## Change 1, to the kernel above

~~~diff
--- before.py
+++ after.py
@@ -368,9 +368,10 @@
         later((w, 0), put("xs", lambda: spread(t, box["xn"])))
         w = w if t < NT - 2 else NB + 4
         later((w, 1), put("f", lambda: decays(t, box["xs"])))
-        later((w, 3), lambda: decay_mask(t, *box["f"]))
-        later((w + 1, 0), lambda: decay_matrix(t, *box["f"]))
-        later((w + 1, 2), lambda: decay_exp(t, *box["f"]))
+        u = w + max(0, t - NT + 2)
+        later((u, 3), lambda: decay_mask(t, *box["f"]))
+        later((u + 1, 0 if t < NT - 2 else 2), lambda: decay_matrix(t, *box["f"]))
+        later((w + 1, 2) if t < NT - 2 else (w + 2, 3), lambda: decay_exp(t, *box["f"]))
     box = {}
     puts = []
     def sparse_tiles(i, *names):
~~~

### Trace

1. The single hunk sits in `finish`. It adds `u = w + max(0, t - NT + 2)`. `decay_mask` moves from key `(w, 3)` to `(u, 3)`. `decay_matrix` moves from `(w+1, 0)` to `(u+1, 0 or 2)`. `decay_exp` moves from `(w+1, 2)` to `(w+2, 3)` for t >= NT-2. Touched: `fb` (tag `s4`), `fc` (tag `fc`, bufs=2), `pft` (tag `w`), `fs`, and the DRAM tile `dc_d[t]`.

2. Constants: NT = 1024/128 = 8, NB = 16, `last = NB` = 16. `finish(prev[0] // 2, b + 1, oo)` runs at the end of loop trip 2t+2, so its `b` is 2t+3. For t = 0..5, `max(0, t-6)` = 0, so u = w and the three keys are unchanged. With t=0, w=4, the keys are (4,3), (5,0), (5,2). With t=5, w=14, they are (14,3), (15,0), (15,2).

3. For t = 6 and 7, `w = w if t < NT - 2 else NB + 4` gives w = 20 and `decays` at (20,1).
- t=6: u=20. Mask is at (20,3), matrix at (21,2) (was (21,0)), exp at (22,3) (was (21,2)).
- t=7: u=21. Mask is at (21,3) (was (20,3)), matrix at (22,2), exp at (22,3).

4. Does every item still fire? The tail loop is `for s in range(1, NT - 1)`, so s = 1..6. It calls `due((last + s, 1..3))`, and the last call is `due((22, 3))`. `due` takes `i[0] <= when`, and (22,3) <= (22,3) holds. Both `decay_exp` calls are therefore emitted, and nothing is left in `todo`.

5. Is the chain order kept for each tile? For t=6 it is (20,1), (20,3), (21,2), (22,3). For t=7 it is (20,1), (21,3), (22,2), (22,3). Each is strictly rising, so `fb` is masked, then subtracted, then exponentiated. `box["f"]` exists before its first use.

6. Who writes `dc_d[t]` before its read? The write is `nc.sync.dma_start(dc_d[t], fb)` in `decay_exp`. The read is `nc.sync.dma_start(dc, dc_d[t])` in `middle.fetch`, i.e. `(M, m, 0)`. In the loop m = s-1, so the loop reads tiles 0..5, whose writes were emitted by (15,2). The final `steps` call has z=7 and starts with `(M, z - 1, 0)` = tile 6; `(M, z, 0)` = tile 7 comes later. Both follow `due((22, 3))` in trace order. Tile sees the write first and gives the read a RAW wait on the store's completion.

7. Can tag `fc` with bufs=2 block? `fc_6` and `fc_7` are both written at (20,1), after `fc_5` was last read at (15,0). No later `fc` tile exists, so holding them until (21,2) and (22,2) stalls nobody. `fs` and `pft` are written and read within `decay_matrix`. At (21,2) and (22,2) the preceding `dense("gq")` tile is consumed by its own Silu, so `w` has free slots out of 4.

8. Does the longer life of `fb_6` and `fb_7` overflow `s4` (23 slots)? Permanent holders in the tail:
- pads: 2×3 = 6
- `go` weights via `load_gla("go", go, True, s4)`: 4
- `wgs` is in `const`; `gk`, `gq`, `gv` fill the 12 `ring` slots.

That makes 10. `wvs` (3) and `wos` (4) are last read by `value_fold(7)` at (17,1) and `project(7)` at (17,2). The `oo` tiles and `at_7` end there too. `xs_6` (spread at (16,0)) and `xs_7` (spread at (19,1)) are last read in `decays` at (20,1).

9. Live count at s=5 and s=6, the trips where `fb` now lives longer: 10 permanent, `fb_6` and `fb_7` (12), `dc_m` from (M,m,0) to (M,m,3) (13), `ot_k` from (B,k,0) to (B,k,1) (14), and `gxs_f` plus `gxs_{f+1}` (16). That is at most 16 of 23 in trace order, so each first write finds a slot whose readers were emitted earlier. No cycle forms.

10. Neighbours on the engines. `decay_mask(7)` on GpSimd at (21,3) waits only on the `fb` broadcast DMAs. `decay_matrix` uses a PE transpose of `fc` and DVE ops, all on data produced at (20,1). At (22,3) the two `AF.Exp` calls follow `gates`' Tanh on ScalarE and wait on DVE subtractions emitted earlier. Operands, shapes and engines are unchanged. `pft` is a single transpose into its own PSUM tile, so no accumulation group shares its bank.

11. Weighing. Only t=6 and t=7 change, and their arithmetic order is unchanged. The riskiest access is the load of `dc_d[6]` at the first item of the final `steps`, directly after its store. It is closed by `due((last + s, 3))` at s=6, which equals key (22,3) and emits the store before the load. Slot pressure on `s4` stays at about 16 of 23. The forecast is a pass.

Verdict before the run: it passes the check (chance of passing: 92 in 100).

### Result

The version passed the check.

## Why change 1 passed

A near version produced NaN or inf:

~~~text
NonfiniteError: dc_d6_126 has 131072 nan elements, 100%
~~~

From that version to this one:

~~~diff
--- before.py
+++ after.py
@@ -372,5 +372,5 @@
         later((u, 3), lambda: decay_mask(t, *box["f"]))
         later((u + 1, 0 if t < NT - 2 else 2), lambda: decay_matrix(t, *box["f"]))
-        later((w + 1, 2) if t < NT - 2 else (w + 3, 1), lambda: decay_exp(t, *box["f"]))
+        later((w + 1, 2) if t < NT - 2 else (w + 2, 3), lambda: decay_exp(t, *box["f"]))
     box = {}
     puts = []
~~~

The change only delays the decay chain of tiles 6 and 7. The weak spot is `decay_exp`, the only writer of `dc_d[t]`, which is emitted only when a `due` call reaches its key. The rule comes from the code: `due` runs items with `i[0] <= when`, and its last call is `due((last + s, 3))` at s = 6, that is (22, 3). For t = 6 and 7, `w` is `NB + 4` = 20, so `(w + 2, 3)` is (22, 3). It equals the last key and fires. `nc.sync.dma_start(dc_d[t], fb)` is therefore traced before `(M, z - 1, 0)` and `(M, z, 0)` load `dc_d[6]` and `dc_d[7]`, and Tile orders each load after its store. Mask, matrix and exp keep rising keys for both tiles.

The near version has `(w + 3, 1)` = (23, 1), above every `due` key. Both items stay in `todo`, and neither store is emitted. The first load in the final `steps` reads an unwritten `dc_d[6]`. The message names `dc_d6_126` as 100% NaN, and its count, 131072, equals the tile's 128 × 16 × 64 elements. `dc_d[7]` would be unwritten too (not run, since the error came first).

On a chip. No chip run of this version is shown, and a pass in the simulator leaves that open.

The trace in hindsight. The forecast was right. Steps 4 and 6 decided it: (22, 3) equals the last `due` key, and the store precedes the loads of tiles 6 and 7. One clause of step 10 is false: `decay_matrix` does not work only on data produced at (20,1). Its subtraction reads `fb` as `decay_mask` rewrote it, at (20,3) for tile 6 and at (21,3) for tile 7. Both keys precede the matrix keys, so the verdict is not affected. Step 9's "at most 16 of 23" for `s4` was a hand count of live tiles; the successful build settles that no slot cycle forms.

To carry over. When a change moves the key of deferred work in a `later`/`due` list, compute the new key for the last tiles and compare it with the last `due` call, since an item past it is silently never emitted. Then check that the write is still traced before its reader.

Task item :: Would you please write out, exactly and with no other lines, the stretch of the listing above from the line containing "3. For t = 6" through the line containing "- pads: 2×3 = 6"?

Problem solution ::
3. For t = 6 and 7, `w = w if t < NT - 2 else NB + 4` gives w = 20 and `decays` at (20,1).
- t=6: u=20. Mask is at (20,3), matrix at (21,2) (was (21,0)), exp at (22,3) (was (21,2)).
- t=7: u=21. Mask is at (21,3) (was (20,3)), matrix at (22,2), exp at (22,3).

4. Does every item still fire? The tail loop is `for s in range(1, NT - 1)`, so s = 1..6. It calls `due((last + s, 1..3))`, and the last call is `due((22, 3))`. `due` takes `i[0] <= when`, and (22,3) <= (22,3) holds. Both `decay_exp` calls are therefore emitted, and nothing is left in `todo`.

5. Is the chain order kept for each tile? For t=6 it is (20,1), (20,3), (21,2), (22,3). For t=7 it is (20,1), (21,3), (22,2), (22,3). Each is strictly rising, so `fb` is masked, then subtracted, then exponentiated. `box["f"]` exists before its first use.

6. Who writes `dc_d[t]` before its read? The write is `nc.sync.dma_start(dc_d[t], fb)` in `decay_exp`. The read is `nc.sync.dma_start(dc, dc_d[t])` in `middle.fetch`, i.e. `(M, m, 0)`. In the loop m = s-1, so the loop reads tiles 0..5, whose writes were emitted by (15,2). The final `steps` call has z=7 and starts with `(M, z - 1, 0)` = tile 6; `(M, z, 0)` = tile 7 comes later. Both follow `due((22, 3))` in trace order. Tile sees the write first and gives the read a RAW wait on the store's completion.

7. Can tag `fc` with bufs=2 block? `fc_6` and `fc_7` are both written at (20,1), after `fc_5` was last read at (15,0). No later `fc` tile exists, so holding them until (21,2) and (22,2) stalls nobody. `fs` and `pft` are written and read within `decay_matrix`. At (21,2) and (22,2) the preceding `dense("gq")` tile is consumed by its own Silu, so `w` has free slots out of 4.

8. Does the longer life of `fb_6` and `fb_7` overflow `s4` (23 slots)? Permanent holders in the tail:
- pads: 2×3 = 6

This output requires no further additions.